Кроме того, советское руководство убеждено, что у наших двух стран есть один несомненно объединяющий их общий интерес: не допустить, чтобы дело дошло до возникновения ядерной войны, которая неизбежно имела бы катастрофические последствия для обеих сторон. Об этом обеим сторонам было бы полезно почаще вспоминать, строя свою политику.
Убежден, что при таком подходе к делу, основываясь на разумном учете реальностей современного мира и с должным уважением относясь к правам и законным интересам другой стороны, мы могли бы сделать немало полезного для народов наших стран, да и всего мира, встав на путь действительного улучшения отношений.
Как нам представляется, важно прежде всего повести дело таким образом, чтобы и мы сами, и другие увидели и ощутили, что обе страны нацеливаются не на углубление разногласий и раздувание вражды, а строят свою политику, ориентируясь на перспективу оздоровления обстановки, мирного, спокойного развития.

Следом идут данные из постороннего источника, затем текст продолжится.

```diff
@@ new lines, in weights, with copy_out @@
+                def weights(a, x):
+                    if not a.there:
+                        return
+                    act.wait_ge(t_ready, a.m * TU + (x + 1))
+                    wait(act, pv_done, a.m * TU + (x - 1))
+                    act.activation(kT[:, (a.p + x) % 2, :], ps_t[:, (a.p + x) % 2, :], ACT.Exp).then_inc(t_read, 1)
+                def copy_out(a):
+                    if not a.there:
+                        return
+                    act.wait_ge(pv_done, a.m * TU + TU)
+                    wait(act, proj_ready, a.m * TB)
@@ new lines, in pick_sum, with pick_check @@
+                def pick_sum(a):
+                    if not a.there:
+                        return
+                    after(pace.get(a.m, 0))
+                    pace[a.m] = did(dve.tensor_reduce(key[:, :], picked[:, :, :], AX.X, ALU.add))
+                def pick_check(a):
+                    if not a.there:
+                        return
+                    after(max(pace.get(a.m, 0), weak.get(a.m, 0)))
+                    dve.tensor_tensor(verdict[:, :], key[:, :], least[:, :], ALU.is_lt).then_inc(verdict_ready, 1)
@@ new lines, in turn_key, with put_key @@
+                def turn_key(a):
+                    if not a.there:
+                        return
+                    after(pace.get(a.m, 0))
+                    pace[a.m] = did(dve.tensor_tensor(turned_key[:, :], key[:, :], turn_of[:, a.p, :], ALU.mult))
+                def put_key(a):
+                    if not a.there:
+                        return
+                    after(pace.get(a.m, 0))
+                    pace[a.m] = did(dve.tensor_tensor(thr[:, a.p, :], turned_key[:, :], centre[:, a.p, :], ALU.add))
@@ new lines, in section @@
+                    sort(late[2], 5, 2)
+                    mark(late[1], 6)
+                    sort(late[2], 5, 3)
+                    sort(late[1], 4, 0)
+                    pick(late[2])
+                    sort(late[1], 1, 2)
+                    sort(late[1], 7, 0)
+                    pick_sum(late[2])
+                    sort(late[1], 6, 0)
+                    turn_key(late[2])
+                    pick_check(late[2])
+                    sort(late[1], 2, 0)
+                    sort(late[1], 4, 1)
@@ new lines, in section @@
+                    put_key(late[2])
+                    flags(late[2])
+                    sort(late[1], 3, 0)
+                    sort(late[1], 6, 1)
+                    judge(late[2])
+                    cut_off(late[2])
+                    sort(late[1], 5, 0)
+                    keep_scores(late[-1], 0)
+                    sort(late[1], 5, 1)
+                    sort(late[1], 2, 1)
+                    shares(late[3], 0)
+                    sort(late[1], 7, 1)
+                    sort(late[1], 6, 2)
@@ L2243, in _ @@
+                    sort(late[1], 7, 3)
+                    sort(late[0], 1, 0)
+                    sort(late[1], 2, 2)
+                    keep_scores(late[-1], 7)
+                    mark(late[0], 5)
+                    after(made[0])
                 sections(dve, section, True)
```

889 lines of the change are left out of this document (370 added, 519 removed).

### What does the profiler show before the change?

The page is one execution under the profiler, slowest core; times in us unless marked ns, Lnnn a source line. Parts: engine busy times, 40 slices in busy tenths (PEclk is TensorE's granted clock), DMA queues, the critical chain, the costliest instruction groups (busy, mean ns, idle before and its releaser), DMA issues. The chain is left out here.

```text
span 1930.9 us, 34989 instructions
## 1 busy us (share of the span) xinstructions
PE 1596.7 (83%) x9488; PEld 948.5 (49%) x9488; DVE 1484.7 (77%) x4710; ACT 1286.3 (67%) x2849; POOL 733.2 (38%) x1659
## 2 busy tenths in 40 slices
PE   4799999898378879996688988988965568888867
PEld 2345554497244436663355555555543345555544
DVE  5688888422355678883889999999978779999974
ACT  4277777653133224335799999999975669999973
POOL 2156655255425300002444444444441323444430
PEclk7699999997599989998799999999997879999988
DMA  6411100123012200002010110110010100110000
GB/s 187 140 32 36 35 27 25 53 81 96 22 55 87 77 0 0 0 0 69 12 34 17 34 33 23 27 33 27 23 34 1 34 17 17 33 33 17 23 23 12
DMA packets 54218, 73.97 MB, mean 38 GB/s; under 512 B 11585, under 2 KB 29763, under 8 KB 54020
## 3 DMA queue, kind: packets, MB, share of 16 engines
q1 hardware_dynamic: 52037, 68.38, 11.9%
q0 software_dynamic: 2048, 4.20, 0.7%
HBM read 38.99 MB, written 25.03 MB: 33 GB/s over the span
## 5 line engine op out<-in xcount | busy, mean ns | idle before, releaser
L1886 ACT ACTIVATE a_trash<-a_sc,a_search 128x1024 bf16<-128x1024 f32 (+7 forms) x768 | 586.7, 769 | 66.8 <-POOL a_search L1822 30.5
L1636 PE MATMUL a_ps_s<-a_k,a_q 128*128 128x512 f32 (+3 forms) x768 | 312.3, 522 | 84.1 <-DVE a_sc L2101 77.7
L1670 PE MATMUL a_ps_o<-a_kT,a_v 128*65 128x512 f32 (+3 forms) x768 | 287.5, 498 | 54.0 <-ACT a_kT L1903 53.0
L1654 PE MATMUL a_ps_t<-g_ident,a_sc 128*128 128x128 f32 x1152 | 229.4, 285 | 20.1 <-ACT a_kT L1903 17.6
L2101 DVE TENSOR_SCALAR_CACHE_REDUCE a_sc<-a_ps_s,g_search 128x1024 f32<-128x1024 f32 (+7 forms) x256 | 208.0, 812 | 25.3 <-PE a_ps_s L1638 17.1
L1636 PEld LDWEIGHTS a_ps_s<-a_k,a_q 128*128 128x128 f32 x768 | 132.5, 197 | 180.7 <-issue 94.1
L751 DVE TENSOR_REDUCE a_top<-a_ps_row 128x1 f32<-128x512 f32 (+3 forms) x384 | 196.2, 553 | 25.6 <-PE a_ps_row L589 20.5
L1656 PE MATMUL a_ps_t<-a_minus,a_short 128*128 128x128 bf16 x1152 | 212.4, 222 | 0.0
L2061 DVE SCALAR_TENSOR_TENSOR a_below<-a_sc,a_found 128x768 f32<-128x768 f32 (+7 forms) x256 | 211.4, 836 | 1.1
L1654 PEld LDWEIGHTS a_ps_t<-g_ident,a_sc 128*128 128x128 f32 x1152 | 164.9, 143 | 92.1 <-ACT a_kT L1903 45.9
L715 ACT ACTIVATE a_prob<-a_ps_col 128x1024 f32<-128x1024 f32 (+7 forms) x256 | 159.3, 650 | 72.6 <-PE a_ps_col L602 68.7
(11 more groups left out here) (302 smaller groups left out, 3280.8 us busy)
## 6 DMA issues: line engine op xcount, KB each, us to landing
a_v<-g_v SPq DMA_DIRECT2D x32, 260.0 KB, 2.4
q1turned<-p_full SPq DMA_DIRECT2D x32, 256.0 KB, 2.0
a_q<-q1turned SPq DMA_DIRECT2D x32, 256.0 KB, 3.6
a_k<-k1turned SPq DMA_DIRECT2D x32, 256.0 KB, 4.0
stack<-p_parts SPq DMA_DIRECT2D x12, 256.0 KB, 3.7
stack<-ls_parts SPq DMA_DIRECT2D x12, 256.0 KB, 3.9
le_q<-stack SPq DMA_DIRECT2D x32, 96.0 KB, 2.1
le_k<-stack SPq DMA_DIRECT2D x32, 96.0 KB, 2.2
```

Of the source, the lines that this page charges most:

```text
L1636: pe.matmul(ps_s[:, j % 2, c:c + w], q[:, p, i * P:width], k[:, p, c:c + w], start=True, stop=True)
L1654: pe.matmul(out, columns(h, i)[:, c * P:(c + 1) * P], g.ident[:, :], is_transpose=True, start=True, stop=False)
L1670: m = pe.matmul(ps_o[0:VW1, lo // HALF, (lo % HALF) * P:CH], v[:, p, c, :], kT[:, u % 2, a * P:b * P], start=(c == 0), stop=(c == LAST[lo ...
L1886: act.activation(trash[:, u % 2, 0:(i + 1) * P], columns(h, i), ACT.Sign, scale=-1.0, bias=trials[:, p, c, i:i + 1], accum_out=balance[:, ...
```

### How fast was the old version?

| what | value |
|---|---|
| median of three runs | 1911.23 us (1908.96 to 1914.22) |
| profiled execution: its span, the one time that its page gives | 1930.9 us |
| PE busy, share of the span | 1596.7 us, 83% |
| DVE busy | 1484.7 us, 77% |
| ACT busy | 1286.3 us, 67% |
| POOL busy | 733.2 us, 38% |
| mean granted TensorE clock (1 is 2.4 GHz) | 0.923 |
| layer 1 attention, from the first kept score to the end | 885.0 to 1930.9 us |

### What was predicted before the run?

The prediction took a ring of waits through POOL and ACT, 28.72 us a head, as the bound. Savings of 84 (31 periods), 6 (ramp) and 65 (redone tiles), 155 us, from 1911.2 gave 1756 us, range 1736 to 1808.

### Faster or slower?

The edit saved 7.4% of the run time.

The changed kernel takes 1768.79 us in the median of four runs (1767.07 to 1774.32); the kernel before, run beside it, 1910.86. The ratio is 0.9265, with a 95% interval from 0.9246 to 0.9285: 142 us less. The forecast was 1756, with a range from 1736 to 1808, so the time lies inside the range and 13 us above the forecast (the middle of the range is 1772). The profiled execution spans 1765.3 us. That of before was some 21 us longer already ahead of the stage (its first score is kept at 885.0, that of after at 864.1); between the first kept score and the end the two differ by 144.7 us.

Это помогло бы создать атмосферу большего доверия между нашими странами. Задача эта непростая и, я бы сказал, деликатная. Ведь доверие — вещь особо чувствительная, чутко реагирующая и на дела, и на слова. Оно не будет укрепляться, если, к примеру, вести разговор как бы на двух языках: одном — для закрытого общения, а другом, как говорится, — на публику.
Развитие отношений вполне могло бы идти через нахождение практических решений ряда вопросов, представляющих общий интерес. Как я понимаю, и Вы высказываетесь за такой путь.
Мы считаем, что делать это требуется по всему комплексу проблем, как международных, так и двусторонних. Решение любого вопроса возможно, конечно, лишь на взаимоприемлемой основе, что подразумевает нахождение разумных компромиссов. Главный критерий здесь — чтобы ни одна из сторон не претендовала, как в делах между собой, так и в делах международных, на какие-то особые права для себя и преимущества.
При всей важности вопросов, так или иначе охватываемых нашими отношениями или затрагивающих их, центральной, приоритетной является область безопасности. Идущие в Женеве переговоры требуют нашего с Вами первоочередного внимания. Очевидно, что к обсуждаемым там вопросам нам не раз придется обращаться. В данный момент я не имею в виду комментировать происходящее на переговорах — они еще только начались. Скажу, однако, что некоторые заявления, которые делались и делаются в вашей стране в связи с переговорами, не могут не настораживать.
Хочу, чтобы Вы знали и оценили серьезность нашего подхода к переговорам, твердое желание добиваться на них положительных результатов. Мы будем неуклонно следовать договоренности о предмете и целях этих переговоров. То, что мы смогли договориться в январе об этом, — уже большое достижение, и к нему следовало бы относиться бережно.
Я рассчитываю, господин Президент, Вы почувствуете из этого письма, что советское руководство, в том числе я лично, настроено действовать энергично для нахождения совместных путей к улучшению отношений между нашими странами.
Думается, из моего письма ясно и то, что мы придаем большое значение контактам на высшем уровне. Поэтому я положительно отношусь к высказанной Вами мысли о проведении личной встречи между нами. И, наверное, такая встреча не обязательно должна завершиться подписанием каких-то крупных документов. Хотя соглашения по отдельным вопросам, представляющим обоюдный интерес, если бы они были выработаны к тому времени, можно было бы оформить и во время встречи.
Главное, чтобы это была встреча для поиска взаимопонимания на основе равенства и учета законных интересов друг друга.
Что касается места встречи, то я благодарю Вас за приглашение посетить Вашингтон. Но давайте условимся, что к вопросу о месте встречи, как и о ее сроках, мы с Вами еще вернемся.
С уважением, М. Горбачев
24 марта 1985 года".
Не могу похвастаться, что я с самого начала поверил в то, что Горбачев станет новым типом советского лидера. Напротив, как явствует из этой заметки в моем дневнике через пять недель после его назначения на пост генерального секретаря коммунистической партии, я был осторожен:
"Встретился с нашим послом в Советском Союзе Артом Хартманом. Он подтвердил мою уверенность в том, что Горбачев будет так же прямолинеен, как любой из их лидеров. Если бы он не был убежденным идеологом, Политбюро никогда бы его не избрало".
С Советами нам придется быть жесткими, как всегда, говорил я Джорджу Шульцу и другим членам группы планирования Совета национальной безопасности, которые помогали мне координировать усилия по улучшению взаимоотношений с СССР, добавив, однако, что нам надо усиленно работать для установления прямых контактов между Горбачевым и мной посредством "тихой дипломатии", — как я записал в своем дневнике, "общаться с Советами с глазу на глаз, а не на бумаге".
Ход теперь был за ним в подготовке встречи на высшем уровне. Я уже посылал ему приглашение.